• DATA EXTRACT:
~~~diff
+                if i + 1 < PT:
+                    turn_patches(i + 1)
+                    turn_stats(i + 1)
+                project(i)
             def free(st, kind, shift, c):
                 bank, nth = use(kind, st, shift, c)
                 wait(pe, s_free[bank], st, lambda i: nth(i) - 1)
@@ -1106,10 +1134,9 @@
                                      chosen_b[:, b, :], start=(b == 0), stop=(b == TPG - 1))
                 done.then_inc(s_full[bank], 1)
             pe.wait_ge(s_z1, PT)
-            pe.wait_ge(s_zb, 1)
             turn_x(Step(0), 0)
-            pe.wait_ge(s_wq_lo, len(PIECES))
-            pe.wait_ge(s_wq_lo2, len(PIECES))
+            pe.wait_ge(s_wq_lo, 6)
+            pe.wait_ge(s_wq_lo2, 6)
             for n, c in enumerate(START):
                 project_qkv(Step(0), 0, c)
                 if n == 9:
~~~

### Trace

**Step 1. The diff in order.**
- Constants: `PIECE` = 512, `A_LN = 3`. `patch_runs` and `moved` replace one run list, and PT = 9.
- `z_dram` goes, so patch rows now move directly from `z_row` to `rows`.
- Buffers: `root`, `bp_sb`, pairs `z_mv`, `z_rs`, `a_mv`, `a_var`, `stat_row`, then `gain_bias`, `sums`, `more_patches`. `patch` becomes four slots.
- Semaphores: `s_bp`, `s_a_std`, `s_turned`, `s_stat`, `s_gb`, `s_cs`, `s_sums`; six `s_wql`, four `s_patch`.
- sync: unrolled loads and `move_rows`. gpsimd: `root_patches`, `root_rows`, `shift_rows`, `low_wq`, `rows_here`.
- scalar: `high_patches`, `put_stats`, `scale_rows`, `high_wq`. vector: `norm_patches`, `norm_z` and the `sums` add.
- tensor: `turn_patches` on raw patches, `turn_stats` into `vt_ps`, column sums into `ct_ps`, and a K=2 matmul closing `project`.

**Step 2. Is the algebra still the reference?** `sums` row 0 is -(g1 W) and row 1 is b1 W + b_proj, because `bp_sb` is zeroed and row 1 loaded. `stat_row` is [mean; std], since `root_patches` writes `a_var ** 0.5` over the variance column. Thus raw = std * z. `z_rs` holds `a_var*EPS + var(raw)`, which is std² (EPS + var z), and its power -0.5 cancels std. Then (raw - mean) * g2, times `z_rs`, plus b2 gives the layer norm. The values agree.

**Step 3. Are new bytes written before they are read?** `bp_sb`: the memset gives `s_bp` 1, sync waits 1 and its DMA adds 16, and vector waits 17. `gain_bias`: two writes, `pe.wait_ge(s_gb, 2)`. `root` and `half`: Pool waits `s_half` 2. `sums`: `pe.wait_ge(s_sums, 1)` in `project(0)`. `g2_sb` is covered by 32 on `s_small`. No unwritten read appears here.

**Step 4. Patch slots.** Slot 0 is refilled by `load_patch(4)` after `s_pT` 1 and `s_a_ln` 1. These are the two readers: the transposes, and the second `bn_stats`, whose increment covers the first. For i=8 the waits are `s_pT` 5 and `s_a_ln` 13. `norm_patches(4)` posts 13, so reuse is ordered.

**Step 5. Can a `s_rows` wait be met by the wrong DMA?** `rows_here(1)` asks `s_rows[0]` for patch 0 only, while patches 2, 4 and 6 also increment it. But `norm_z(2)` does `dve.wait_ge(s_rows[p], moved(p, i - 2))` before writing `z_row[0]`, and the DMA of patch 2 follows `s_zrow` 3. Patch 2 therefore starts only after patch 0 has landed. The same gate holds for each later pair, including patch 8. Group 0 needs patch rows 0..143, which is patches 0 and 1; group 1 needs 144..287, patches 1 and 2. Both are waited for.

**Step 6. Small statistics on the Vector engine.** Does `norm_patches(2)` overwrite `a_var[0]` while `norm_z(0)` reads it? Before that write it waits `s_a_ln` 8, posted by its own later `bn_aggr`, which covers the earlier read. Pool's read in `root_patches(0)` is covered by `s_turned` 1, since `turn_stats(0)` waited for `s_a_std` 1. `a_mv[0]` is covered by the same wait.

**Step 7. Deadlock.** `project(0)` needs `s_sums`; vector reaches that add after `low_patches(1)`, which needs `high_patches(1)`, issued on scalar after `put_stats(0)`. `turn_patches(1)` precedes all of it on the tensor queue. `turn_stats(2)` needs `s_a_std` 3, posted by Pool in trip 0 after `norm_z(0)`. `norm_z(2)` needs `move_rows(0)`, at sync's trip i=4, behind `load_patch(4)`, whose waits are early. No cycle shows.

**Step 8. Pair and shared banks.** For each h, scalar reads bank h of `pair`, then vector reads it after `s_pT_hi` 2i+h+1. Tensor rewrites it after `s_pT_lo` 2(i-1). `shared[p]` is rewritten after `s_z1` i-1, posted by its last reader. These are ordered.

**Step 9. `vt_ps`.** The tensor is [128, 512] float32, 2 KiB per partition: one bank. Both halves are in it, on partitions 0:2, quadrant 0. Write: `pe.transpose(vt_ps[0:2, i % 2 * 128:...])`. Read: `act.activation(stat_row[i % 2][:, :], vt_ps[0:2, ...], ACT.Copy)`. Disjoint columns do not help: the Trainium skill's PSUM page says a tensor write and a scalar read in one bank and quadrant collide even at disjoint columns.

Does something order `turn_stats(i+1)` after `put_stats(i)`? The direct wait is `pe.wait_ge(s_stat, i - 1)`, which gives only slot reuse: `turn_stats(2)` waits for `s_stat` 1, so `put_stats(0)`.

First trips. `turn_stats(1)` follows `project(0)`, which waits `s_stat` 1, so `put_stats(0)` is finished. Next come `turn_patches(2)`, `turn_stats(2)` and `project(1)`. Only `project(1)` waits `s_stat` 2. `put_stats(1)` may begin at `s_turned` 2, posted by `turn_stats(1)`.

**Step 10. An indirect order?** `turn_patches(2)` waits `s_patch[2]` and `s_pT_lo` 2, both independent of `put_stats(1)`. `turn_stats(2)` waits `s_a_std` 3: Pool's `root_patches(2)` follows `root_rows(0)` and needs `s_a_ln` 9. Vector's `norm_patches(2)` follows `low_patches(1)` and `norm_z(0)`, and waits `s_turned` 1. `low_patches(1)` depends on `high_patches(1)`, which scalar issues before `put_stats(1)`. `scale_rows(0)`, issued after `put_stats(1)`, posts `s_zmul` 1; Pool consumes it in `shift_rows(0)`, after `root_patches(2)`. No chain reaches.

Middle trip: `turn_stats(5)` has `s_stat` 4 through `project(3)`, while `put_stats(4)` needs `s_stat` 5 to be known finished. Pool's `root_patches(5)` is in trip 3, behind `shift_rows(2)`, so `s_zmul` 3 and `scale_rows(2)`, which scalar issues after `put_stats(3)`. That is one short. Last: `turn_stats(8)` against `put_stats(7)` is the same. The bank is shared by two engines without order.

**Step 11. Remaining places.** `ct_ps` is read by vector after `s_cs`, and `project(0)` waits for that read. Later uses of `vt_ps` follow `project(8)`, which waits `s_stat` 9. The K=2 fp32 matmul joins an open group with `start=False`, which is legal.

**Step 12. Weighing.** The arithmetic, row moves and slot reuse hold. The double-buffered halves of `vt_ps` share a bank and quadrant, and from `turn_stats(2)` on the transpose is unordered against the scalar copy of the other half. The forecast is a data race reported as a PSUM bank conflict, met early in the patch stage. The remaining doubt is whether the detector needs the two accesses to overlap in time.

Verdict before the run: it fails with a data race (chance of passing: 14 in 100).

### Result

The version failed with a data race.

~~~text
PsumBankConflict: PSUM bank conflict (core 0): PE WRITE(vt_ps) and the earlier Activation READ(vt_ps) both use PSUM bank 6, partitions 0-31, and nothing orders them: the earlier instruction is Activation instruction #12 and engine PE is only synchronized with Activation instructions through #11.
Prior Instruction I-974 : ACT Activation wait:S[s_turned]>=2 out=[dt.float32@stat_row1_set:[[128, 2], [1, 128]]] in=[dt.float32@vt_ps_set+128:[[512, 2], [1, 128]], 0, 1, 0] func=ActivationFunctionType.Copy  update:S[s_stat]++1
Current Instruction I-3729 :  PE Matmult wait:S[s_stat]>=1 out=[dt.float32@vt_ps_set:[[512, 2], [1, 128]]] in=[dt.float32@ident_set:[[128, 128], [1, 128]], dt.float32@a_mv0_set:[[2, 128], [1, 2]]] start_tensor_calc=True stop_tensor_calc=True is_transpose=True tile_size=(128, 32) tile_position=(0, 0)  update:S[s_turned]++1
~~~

• TASK PROMPT:
Check every line above for the string "behind", and copy the ones that have it.

• TASK OUTPUT:
**Step 7. Deadlock.** `project(0)` needs `s_sums`; vector reaches that add after `low_patches(1)`, which needs `high_patches(1)`, issued on scalar after `put_stats(0)`. `turn_patches(1)` precedes all of it on the tensor queue. `turn_stats(2)` needs `s_a_std` 3, posted by Pool in trip 0 after `norm_z(0)`. `norm_z(2)` needs `move_rows(0)`, at sync's trip i=4, behind `load_patch(4)`, whose waits are early. No cycle shows.
Middle trip: `turn_stats(5)` has `s_stat` 4 through `project(3)`, while `put_stats(4)` needs `s_stat` 5 to be known finished. Pool's `root_patches(5)` is in trip 3, behind `shift_rows(2)`, so `s_zmul` 3 and `scale_rows(2)`, which scalar issues after `put_stats(3)`. That is one short. Last: `turn_stats(8)` against `put_stats(7)` is the same. The bank is shared by two engines without order.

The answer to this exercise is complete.